[Excerpts from a dataset]
====================
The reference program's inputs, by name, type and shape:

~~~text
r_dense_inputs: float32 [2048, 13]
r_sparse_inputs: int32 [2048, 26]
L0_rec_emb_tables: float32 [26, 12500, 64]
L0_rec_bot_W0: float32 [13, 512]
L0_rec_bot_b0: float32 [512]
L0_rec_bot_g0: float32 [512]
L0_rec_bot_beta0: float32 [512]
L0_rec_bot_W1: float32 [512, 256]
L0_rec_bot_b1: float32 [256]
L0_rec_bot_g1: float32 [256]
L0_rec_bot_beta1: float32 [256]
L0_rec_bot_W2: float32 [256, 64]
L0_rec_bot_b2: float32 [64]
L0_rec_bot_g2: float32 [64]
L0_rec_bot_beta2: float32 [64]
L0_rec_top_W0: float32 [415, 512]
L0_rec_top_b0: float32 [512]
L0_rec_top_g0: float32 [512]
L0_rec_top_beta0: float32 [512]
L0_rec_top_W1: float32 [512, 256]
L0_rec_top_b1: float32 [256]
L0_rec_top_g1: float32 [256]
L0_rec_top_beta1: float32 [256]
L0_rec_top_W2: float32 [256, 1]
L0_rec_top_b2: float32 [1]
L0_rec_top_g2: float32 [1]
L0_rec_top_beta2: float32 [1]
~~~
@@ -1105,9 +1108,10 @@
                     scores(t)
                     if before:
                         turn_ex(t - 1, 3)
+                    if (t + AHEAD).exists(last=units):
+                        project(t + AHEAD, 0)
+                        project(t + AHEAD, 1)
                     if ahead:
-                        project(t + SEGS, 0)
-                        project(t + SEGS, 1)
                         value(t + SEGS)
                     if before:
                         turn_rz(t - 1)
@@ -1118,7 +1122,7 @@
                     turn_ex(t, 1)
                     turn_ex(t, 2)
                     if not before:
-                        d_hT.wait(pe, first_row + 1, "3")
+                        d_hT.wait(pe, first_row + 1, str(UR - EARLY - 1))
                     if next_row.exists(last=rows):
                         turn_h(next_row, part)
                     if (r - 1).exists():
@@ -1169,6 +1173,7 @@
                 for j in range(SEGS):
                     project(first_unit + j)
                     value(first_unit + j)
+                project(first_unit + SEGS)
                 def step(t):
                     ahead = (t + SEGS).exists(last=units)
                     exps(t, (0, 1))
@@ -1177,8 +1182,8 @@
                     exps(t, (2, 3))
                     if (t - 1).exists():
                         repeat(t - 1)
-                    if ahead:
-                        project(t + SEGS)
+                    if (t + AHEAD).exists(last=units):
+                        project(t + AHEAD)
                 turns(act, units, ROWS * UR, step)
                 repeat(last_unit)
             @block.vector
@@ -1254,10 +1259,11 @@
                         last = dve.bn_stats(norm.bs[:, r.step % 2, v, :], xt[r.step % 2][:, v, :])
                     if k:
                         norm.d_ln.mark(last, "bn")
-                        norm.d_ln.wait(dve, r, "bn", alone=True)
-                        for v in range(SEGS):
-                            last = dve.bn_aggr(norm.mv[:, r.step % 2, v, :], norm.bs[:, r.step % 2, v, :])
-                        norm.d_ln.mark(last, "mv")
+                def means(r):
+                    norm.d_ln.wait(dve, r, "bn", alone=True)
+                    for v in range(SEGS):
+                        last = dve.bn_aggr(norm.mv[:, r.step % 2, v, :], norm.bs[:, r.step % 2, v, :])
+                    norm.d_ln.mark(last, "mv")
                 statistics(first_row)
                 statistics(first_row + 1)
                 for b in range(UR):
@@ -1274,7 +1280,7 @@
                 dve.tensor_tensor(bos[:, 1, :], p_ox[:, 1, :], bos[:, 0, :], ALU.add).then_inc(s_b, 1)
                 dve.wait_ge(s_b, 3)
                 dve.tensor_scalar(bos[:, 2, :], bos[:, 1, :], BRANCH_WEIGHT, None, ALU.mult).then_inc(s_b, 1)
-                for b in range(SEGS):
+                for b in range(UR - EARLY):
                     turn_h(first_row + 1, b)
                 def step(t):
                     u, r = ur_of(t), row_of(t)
====================
(PROBLEM TO WORK ON) Scan the entries for lines holding the string "alone", then copy every one of them.

(SOLUTION BELOW)
-                        norm.d_ln.wait(dve, r, "bn", alone=True)
+                    norm.d_ln.wait(dve, r, "bn", alone=True)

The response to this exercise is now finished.